__TASK GOAL__. Output only the lines below from the one containing "- VectorE's bias" to the one containing "that was named.", exactly as written, both ends kept.

Segment Open

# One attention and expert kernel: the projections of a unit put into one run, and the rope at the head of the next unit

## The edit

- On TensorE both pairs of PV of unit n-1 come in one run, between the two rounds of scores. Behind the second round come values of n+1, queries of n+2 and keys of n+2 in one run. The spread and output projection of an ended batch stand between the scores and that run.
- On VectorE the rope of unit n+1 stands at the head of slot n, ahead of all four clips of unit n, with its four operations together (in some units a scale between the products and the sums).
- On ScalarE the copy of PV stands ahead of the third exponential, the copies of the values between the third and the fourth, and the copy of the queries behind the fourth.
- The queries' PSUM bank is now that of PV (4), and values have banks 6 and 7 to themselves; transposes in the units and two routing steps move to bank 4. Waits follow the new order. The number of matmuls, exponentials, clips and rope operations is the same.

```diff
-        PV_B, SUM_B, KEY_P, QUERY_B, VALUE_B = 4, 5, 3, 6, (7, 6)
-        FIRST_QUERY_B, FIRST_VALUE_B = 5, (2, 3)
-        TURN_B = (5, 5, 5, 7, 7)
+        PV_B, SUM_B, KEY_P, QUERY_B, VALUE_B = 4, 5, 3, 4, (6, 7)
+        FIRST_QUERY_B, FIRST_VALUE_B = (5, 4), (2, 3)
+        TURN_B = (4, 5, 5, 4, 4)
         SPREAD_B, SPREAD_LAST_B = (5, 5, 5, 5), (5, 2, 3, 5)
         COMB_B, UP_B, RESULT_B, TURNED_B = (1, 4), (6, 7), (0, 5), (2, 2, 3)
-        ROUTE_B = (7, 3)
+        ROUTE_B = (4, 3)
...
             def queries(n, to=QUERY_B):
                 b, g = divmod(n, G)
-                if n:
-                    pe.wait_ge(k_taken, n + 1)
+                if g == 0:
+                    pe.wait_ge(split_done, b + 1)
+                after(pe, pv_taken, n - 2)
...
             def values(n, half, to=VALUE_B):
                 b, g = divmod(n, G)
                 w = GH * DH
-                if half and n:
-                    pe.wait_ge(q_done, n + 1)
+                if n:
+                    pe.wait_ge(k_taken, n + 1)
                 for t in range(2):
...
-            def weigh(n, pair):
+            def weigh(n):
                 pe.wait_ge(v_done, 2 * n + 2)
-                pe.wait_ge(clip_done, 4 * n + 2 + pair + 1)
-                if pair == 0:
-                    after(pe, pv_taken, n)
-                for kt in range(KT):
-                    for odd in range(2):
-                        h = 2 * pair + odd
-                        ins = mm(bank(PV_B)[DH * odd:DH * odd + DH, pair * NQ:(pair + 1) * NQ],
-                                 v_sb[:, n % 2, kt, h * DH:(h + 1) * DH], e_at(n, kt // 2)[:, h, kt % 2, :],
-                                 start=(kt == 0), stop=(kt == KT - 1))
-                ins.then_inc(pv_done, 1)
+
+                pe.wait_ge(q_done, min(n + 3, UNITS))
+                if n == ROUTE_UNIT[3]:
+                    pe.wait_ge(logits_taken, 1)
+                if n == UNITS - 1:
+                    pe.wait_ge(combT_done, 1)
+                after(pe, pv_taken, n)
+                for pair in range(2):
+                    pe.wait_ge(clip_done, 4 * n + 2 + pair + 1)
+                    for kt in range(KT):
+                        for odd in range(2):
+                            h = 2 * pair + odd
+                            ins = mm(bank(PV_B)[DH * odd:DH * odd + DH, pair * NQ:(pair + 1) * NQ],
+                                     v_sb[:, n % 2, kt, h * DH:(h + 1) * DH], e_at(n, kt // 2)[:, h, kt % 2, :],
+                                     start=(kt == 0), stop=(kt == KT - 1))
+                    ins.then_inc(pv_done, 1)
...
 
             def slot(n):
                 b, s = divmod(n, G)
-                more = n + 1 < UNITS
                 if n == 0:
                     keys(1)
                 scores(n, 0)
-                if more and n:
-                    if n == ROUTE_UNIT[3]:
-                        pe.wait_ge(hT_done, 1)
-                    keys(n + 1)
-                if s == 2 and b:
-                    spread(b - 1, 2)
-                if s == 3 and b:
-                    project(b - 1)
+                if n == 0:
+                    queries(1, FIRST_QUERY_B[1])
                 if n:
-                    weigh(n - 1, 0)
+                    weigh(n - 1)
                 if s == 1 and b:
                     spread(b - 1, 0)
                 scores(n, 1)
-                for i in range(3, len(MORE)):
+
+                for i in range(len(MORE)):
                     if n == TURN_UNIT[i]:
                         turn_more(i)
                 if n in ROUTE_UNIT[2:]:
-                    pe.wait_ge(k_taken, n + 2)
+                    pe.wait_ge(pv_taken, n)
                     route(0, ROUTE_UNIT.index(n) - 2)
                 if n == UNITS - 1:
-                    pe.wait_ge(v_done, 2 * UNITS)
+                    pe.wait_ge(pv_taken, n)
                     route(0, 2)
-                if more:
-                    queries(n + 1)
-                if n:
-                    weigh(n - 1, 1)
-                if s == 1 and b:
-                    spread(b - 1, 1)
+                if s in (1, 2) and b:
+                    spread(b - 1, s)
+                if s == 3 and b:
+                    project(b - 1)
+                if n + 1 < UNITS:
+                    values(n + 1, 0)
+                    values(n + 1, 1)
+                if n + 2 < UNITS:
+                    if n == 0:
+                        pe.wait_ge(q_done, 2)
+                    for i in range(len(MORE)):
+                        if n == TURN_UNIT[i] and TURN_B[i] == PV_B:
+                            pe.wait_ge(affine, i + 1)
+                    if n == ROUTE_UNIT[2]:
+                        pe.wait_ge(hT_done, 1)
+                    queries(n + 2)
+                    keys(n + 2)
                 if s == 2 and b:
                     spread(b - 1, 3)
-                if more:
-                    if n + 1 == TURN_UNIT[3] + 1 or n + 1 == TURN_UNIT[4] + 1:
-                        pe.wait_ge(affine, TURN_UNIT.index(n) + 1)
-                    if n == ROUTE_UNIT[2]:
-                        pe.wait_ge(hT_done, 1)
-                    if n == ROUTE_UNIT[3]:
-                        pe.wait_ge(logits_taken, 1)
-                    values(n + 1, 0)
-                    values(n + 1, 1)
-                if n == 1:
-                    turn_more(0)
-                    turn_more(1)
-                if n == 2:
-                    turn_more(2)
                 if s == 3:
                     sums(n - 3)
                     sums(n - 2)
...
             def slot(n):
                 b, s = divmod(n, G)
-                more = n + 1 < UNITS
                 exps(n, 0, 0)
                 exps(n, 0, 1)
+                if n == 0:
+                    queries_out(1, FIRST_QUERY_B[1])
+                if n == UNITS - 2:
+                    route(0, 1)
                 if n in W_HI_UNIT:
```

Segment Closed
Segment Open

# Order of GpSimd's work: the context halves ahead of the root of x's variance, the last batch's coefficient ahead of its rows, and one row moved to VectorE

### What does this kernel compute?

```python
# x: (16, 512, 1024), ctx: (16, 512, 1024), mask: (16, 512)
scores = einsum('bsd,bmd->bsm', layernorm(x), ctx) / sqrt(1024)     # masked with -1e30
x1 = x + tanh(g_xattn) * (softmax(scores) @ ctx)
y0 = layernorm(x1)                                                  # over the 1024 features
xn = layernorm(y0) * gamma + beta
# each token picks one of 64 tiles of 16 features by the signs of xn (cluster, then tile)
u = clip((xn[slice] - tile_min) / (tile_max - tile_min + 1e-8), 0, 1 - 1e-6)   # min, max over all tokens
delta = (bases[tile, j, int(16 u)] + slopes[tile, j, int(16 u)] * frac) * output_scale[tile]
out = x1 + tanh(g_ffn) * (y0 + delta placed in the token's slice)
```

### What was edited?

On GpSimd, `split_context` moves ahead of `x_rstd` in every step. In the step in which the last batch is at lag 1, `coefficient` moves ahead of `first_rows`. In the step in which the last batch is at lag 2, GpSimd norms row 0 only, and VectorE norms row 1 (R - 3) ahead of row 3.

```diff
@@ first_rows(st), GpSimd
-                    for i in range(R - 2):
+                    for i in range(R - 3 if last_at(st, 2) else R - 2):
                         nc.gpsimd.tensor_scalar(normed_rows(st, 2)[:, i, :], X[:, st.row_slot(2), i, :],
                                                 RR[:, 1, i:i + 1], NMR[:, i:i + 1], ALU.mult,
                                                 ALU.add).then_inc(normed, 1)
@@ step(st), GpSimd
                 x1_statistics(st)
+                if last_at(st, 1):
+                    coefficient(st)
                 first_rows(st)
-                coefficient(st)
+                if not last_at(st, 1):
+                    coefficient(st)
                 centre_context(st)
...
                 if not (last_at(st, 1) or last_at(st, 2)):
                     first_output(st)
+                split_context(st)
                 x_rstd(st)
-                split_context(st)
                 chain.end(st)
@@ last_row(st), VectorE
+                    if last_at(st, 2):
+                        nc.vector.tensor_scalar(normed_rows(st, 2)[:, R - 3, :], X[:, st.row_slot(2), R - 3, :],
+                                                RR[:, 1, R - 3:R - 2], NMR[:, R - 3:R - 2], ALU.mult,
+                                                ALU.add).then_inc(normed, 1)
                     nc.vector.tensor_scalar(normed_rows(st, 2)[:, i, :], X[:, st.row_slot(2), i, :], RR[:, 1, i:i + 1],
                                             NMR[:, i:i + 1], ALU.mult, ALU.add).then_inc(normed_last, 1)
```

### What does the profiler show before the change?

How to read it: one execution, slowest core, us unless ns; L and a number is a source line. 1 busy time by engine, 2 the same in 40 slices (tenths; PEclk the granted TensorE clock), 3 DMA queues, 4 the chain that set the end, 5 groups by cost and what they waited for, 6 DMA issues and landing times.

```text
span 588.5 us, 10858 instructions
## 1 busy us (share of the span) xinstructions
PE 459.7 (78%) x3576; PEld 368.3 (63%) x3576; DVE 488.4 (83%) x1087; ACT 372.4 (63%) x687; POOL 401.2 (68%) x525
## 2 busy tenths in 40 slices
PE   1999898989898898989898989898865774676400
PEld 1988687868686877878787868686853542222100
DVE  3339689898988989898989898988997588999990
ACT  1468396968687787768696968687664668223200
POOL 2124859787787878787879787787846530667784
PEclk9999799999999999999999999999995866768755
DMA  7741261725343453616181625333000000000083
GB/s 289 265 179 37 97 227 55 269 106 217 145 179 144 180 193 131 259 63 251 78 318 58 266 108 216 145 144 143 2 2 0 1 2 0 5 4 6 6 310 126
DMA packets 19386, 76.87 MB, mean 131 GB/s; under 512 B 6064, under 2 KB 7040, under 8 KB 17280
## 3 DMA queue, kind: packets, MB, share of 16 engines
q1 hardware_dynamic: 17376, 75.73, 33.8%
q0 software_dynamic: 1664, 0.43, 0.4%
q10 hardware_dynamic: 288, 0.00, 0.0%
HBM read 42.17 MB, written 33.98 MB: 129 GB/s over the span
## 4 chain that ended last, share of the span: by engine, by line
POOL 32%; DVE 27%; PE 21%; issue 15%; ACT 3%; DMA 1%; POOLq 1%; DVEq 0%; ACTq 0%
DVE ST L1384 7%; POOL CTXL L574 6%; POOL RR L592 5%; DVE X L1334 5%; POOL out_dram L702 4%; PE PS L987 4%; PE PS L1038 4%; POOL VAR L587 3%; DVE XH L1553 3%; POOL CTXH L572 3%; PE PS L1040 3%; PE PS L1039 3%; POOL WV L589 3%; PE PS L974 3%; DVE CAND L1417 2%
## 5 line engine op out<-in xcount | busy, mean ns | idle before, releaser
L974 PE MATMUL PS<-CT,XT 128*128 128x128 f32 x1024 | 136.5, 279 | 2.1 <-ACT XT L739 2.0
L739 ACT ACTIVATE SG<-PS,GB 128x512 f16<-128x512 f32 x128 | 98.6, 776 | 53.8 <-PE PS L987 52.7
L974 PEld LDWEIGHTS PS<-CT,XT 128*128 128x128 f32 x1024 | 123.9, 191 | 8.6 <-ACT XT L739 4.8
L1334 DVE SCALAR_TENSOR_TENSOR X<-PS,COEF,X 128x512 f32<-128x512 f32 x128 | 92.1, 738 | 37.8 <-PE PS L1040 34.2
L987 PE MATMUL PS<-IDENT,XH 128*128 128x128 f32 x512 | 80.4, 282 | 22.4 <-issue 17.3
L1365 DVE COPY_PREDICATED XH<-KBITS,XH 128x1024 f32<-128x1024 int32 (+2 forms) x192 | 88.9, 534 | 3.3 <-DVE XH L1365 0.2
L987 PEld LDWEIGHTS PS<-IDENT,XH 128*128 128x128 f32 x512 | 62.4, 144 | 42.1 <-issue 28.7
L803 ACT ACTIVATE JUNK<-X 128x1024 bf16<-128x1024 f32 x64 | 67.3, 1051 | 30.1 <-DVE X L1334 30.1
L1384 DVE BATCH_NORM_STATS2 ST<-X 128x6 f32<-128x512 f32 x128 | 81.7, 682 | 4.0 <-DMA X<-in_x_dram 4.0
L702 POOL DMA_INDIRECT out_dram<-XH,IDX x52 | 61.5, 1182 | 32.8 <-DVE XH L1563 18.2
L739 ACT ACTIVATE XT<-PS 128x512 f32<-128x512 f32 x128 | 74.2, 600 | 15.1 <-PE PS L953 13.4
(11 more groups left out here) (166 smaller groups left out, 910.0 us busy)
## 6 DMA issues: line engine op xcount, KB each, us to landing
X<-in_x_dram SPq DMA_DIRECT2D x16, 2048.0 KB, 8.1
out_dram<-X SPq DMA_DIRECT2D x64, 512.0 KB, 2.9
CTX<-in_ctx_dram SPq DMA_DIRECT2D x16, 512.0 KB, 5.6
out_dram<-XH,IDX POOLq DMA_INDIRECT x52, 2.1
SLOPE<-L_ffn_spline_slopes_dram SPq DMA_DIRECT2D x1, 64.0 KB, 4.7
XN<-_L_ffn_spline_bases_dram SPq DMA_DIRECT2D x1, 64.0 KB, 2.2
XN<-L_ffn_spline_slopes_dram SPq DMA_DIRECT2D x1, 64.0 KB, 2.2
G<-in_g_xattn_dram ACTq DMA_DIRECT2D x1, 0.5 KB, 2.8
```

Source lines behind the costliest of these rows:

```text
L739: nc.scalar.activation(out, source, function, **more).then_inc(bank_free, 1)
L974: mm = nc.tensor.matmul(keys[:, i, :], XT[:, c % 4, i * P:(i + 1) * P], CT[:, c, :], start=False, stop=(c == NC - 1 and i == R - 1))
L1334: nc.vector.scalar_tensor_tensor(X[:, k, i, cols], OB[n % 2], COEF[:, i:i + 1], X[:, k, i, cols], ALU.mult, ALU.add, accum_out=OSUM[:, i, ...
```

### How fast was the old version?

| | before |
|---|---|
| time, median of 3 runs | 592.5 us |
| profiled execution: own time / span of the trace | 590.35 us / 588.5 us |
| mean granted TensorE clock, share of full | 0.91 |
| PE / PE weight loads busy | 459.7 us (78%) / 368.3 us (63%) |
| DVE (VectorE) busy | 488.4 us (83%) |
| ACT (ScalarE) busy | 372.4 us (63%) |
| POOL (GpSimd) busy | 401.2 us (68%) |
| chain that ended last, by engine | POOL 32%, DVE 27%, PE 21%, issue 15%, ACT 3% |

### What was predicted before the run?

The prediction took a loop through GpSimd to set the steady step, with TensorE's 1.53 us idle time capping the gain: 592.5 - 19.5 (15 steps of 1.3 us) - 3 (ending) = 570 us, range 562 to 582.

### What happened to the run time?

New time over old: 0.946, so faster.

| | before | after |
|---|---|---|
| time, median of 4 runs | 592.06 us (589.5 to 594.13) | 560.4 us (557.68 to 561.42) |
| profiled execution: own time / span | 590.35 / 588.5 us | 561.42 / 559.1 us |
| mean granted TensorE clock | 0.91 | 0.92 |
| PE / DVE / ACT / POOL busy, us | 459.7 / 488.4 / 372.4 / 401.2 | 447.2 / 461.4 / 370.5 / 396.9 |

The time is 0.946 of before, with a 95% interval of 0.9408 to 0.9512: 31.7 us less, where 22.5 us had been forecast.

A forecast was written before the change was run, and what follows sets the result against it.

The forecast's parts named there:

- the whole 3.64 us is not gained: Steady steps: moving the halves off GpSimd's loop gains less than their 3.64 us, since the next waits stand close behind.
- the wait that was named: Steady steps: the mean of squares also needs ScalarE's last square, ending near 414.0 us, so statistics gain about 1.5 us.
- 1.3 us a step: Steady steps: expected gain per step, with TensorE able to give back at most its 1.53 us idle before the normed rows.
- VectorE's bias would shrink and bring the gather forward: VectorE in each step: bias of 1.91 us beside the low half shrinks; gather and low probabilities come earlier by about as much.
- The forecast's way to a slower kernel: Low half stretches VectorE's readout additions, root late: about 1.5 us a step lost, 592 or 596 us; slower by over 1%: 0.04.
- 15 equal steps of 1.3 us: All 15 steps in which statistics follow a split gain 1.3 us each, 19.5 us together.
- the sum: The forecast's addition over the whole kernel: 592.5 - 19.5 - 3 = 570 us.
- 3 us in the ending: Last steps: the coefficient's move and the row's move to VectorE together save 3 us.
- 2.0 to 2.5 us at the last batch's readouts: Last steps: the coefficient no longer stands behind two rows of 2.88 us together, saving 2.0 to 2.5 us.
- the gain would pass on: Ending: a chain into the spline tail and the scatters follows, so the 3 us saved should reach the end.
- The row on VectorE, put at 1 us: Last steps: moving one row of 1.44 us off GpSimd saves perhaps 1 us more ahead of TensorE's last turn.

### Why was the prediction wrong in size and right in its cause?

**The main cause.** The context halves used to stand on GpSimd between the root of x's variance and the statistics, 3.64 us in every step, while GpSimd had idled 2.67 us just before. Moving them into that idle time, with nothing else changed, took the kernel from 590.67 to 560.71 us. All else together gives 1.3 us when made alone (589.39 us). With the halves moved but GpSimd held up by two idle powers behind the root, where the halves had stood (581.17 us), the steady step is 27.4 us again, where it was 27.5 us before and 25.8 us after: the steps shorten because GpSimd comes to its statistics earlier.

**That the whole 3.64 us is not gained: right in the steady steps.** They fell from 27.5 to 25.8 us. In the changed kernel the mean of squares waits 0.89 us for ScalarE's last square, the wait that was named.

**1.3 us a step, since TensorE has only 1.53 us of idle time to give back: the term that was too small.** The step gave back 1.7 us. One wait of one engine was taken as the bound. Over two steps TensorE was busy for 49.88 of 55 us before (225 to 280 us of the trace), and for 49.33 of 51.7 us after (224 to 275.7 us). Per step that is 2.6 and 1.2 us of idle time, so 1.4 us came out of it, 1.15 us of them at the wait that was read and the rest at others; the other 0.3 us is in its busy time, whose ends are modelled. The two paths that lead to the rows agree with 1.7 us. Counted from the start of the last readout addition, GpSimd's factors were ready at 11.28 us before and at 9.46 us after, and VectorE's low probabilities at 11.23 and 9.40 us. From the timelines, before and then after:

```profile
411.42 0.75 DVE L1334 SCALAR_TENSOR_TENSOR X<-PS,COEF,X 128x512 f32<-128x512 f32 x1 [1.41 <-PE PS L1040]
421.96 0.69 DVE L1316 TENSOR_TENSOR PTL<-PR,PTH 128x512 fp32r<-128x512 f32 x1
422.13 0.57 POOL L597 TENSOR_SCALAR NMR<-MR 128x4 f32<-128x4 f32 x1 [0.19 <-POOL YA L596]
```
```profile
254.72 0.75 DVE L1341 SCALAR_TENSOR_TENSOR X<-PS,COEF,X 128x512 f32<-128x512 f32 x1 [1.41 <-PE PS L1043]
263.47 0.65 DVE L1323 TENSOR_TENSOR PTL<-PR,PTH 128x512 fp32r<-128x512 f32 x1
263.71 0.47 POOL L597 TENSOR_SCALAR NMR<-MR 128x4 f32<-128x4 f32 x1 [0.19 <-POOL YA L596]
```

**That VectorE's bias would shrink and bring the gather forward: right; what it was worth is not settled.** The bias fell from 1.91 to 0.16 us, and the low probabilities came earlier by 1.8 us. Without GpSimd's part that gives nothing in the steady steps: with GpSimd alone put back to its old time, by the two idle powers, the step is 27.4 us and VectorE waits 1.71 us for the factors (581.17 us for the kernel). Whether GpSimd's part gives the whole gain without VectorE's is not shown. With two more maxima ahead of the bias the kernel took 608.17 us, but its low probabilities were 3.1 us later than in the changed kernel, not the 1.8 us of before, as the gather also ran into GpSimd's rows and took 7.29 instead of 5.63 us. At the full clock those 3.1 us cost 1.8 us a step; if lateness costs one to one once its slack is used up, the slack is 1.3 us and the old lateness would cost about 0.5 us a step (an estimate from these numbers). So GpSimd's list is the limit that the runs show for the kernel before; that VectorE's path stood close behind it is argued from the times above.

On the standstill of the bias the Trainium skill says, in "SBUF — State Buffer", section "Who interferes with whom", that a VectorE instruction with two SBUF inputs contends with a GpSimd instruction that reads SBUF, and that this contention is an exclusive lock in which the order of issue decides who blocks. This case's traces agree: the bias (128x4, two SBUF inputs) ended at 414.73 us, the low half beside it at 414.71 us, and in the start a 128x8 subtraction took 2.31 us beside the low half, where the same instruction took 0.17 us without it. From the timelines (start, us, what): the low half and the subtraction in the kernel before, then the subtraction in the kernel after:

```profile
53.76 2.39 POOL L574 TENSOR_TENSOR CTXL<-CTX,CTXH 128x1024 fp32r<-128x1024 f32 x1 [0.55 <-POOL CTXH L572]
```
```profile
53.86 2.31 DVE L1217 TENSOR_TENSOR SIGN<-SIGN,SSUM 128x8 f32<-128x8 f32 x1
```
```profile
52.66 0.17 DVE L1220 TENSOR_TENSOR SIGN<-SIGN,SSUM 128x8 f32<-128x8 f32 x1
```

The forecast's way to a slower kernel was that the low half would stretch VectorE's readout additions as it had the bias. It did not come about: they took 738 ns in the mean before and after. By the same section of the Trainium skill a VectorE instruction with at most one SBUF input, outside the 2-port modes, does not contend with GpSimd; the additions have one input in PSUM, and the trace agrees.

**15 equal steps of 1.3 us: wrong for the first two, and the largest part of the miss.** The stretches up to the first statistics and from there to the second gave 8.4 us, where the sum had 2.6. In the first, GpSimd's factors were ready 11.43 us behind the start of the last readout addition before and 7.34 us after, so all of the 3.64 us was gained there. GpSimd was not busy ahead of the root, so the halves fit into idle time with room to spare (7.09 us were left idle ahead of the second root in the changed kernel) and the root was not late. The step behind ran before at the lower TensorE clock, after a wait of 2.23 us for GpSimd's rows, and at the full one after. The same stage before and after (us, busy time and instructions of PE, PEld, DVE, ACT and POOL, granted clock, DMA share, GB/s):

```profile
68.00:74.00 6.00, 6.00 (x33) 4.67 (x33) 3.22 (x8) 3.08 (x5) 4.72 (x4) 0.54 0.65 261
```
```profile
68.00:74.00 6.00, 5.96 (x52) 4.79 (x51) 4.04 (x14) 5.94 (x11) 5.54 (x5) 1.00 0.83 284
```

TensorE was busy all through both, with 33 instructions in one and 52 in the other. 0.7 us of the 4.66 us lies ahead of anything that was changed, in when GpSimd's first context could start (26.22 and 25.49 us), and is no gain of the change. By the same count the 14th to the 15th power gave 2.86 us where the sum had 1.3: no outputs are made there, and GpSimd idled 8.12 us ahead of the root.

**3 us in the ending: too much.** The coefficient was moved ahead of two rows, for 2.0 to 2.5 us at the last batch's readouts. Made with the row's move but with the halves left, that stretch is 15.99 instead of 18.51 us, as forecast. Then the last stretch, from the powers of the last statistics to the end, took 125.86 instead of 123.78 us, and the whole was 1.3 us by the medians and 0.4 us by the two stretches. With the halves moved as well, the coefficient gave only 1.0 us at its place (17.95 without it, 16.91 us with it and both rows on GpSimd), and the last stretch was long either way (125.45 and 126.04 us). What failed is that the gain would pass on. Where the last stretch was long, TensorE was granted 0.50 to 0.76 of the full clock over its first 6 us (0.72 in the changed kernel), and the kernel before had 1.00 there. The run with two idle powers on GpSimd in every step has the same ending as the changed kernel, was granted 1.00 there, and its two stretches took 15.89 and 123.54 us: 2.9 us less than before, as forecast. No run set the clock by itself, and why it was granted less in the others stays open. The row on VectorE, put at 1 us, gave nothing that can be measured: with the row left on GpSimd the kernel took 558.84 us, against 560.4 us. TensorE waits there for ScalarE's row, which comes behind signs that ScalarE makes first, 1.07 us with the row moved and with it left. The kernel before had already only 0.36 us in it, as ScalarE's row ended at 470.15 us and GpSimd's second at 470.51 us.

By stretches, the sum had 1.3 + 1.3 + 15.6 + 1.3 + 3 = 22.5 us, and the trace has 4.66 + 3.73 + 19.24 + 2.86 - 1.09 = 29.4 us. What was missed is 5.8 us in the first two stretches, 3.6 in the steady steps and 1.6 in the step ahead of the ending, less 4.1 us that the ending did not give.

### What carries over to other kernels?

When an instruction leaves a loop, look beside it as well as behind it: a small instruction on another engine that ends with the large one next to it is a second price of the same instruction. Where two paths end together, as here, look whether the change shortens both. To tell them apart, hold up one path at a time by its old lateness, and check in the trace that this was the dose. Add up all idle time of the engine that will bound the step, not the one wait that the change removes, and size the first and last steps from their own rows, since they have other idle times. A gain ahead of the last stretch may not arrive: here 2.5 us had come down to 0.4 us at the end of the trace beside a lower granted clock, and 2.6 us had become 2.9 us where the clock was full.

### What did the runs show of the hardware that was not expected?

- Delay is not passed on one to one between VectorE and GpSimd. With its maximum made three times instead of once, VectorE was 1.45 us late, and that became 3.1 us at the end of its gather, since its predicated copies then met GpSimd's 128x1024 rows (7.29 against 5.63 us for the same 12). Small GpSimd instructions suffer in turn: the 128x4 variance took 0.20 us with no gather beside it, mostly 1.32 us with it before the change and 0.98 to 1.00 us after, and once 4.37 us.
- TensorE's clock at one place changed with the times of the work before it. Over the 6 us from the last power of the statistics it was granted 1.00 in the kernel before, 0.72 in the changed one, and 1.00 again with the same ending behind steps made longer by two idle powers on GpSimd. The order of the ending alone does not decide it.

Segment Closed

__EXPECTED OUTPUT__.
- VectorE's bias would shrink and bring the gather forward: VectorE in each step: bias of 1.91 us beside the low half shrinks; gather and low probabilities come earlier by about as much.
- The forecast's way to a slower kernel: Low half stretches VectorE's readout additions, root late: about 1.5 us a step lost, 592 or 596 us; slower by over 1%: 0.04.
- 15 equal steps of 1.3 us: All 15 steps in which statistics follow a split gain 1.3 us each, 19.5 us together.
- the sum: The forecast's addition over the whole kernel: 592.5 - 19.5 - 3 = 570 us.
- 3 us in the ending: Last steps: the coefficient's move and the row's move to VectorE together save 3 us.
- 2.0 to 2.5 us at the last batch's readouts: Last steps: the coefficient no longer stands behind two rows of 2.88 us together, saving 2.0 to 2.5 us.
- the gain would pass on: Ending: a chain into the spline tail and the scatters follows, so the 3 us saved should reach the end.
- The row on VectorE, put at 1 us: Last steps: moving one row of 1.44 us off GpSimd saves perhaps 1 us more ahead of TensorE's last turn.

### Why was the prediction wrong in size and right in its cause?

**The main cause.** The context halves used to stand on GpSimd between the root of x's variance and the statistics, 3.64 us in every step, while GpSimd had idled 2.67 us just before. Moving them into that idle time, with nothing else changed, took the kernel from 590.67 to 560.71 us. All else together gives 1.3 us when made alone (589.39 us). With the halves moved but GpSimd held up by two idle powers behind the root, where the halves had stood (581.17 us), the steady step is 27.4 us again, where it was 27.5 us before and 25.8 us after: the steps shorten because GpSimd comes to its statistics earlier.

**That the whole 3.64 us is not gained: right in the steady steps.** They fell from 27.5 to 25.8 us. In the changed kernel the mean of squares waits 0.89 us for ScalarE's last square, the wait that was named.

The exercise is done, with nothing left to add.